- [Exercise brief]
From the entries that follow, copy every line with the word "them".

Data records
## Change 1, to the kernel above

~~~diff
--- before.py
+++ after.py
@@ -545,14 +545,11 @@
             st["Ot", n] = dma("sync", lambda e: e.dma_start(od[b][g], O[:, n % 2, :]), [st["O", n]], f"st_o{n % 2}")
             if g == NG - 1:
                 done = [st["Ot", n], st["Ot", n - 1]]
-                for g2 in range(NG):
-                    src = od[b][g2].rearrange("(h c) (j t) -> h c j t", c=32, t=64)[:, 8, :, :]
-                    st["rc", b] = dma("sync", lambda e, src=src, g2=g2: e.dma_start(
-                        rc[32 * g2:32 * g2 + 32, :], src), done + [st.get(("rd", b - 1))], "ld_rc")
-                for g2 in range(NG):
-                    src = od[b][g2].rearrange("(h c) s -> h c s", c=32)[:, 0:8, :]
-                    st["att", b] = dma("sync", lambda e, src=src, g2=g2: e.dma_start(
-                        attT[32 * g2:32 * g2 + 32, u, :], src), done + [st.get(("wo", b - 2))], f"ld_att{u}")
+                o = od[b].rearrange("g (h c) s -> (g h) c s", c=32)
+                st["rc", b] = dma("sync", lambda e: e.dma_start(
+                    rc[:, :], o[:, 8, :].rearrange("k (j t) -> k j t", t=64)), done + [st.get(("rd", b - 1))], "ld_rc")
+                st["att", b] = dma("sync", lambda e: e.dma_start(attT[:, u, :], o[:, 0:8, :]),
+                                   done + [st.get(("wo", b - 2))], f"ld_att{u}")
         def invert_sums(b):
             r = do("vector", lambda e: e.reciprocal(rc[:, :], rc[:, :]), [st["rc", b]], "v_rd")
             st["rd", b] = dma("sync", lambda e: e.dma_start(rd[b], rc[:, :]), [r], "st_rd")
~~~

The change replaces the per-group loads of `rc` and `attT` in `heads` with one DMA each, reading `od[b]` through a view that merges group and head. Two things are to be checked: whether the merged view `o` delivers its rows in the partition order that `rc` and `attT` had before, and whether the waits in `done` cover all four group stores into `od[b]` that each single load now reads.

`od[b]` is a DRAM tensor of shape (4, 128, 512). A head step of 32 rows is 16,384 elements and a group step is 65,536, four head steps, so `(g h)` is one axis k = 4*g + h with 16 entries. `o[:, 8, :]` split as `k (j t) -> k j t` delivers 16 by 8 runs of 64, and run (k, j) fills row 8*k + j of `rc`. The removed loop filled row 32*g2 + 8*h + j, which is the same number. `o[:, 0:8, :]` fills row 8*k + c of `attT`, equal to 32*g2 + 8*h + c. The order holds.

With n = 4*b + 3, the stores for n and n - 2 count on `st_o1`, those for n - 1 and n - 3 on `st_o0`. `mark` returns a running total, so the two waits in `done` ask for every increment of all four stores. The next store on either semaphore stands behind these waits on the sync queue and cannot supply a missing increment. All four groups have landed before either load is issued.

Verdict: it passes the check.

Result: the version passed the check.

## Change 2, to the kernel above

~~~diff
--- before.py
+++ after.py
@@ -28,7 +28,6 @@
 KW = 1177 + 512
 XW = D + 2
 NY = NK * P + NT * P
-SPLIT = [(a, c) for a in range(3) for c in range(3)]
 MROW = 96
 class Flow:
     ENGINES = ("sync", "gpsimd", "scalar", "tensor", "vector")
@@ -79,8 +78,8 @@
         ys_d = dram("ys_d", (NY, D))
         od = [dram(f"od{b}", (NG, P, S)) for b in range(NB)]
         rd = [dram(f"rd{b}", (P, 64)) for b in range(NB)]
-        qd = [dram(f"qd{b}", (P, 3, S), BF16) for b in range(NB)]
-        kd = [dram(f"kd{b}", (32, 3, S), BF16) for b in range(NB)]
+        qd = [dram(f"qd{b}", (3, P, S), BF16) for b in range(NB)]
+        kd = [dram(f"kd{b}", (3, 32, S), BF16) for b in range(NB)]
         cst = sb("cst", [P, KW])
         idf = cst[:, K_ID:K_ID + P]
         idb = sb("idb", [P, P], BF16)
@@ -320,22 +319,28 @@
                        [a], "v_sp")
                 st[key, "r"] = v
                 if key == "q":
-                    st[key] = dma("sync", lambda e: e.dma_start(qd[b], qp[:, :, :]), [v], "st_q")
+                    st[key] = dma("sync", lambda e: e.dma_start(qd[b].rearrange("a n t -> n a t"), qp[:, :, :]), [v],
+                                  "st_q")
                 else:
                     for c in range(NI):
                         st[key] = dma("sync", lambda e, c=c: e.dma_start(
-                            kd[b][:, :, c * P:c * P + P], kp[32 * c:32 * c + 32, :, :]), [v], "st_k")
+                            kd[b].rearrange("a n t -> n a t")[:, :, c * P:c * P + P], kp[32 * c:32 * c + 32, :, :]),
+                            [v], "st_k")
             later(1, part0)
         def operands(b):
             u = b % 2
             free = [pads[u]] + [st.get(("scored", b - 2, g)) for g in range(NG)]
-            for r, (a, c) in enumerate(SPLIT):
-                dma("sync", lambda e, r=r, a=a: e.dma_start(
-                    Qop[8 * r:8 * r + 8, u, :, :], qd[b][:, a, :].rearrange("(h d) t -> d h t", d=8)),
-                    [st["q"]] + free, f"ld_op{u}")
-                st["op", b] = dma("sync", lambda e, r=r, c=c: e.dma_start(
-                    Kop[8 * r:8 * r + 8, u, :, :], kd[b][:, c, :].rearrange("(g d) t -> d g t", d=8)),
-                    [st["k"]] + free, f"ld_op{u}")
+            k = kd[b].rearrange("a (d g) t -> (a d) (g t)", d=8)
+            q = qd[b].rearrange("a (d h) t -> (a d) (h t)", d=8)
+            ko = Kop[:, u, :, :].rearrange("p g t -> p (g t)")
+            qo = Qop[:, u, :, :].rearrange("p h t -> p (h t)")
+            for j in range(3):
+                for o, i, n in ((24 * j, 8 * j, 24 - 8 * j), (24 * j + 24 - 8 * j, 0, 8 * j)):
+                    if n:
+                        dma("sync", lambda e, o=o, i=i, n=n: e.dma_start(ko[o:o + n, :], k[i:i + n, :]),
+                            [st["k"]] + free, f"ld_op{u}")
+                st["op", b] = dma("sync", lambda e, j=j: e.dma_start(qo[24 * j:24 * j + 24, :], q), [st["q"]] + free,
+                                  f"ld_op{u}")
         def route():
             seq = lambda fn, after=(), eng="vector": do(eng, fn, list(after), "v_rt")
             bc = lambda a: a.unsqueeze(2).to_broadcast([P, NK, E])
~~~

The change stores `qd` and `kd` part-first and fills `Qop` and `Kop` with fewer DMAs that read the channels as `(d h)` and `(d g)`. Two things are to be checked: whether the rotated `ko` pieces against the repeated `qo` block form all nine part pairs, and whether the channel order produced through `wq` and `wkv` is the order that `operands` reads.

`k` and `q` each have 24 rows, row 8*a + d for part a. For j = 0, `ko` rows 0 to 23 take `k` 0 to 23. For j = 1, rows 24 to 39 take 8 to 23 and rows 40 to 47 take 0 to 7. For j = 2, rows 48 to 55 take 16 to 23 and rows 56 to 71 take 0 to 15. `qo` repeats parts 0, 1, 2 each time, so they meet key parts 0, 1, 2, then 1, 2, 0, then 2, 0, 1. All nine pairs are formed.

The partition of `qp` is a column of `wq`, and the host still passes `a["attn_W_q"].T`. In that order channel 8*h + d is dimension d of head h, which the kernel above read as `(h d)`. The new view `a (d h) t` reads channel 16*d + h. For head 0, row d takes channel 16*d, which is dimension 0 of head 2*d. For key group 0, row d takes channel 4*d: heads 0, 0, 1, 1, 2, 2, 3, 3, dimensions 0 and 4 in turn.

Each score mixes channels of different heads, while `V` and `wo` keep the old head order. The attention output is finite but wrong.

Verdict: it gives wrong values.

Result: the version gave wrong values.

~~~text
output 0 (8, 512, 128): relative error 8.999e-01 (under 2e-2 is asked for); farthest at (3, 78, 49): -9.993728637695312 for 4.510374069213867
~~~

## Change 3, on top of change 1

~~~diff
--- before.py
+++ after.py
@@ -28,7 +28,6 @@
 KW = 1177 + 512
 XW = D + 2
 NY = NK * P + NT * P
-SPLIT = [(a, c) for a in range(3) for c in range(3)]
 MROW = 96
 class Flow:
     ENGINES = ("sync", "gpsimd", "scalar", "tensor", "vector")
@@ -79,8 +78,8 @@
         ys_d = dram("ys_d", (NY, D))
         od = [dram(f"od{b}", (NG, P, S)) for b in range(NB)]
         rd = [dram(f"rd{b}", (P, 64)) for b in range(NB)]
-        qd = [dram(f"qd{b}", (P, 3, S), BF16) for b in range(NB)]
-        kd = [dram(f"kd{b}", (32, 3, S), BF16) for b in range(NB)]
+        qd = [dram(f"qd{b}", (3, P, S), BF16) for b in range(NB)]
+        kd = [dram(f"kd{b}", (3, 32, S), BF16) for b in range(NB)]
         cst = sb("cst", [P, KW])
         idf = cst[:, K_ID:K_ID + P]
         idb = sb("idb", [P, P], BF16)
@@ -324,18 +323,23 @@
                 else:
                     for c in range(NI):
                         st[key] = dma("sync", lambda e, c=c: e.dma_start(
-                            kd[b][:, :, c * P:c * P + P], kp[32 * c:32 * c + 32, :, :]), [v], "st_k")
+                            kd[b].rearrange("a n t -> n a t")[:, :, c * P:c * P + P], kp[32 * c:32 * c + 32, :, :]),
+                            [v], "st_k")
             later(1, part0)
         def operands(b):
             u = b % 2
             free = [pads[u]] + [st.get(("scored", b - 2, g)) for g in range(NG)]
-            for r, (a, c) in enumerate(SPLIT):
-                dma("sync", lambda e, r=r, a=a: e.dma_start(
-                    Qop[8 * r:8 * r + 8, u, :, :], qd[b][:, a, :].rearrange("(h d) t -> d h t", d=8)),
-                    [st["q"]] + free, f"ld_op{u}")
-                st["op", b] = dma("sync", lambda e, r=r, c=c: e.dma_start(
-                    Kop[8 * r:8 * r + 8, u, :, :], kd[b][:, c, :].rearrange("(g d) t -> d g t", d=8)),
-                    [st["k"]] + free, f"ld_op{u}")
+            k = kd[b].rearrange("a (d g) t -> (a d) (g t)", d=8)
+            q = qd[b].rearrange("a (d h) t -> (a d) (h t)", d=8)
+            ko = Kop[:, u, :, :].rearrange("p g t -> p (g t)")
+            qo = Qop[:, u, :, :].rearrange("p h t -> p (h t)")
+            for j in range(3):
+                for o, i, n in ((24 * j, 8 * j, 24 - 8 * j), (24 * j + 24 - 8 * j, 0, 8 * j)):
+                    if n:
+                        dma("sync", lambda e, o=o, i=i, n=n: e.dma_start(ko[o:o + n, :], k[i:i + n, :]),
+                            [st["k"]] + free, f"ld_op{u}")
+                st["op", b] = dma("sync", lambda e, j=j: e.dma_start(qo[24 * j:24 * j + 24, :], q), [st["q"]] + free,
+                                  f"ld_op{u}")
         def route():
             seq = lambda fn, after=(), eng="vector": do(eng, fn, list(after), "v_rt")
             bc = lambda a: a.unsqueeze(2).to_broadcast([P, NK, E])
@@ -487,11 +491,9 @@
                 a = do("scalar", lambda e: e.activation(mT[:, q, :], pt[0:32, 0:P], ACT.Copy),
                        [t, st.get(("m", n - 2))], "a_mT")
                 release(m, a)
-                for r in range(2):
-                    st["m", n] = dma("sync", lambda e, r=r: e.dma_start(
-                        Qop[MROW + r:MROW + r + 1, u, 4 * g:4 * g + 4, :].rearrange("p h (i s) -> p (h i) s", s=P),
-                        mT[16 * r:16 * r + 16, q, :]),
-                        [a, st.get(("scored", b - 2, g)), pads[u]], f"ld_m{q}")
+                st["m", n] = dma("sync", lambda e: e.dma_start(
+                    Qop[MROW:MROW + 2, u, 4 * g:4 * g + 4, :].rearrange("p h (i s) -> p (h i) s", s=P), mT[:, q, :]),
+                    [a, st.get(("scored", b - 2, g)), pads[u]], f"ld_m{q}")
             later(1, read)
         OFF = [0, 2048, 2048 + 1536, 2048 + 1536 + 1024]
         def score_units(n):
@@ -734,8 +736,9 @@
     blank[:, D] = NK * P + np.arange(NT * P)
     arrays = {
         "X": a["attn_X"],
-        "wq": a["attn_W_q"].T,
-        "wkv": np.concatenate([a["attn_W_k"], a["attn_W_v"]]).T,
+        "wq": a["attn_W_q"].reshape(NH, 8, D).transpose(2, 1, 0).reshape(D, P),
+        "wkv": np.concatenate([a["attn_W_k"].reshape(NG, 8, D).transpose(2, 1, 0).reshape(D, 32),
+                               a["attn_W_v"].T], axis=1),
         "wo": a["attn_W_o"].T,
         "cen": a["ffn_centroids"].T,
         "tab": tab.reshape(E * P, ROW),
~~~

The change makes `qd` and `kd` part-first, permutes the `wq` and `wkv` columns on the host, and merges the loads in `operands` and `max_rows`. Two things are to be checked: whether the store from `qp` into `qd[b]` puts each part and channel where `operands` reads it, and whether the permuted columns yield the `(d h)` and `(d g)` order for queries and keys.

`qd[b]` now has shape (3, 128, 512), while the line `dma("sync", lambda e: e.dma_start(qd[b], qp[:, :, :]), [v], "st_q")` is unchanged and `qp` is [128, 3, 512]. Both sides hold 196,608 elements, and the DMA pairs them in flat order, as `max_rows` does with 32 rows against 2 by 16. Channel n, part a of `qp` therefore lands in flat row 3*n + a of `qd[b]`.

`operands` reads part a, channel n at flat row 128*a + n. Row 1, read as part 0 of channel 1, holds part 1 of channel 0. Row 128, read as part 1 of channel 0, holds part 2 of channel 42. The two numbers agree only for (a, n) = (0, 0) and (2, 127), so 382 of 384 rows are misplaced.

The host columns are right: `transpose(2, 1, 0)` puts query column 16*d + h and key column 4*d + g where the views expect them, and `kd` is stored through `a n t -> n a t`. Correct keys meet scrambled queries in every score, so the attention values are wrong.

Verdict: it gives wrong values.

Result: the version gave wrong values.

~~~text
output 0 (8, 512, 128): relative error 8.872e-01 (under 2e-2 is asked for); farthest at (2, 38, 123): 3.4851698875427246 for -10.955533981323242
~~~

- [Task output]
`qd[b]` now has shape (3, 128, 512), while the line `dma("sync", lambda e: e.dma_start(qd[b], qp[:, :, :]), [v], "st_q")` is unchanged and `qp` is [128, 3, 512]. Both sides hold 196,608 elements, and the DMA pairs them in flat order, as `max_rows` does with 32 rows against 2 by 16. Channel n, part a of `qp` therefore lands in flat row 3*n + a of `qd[b]`.
The host columns are right: `transpose(2, 1, 0)` puts query column 16*d + h and key column 4*d + g where the views expect them, and `kd` is stored through `a n t -> n a t`. Correct keys meet scrambled queries in every score, so the attention values are wrong.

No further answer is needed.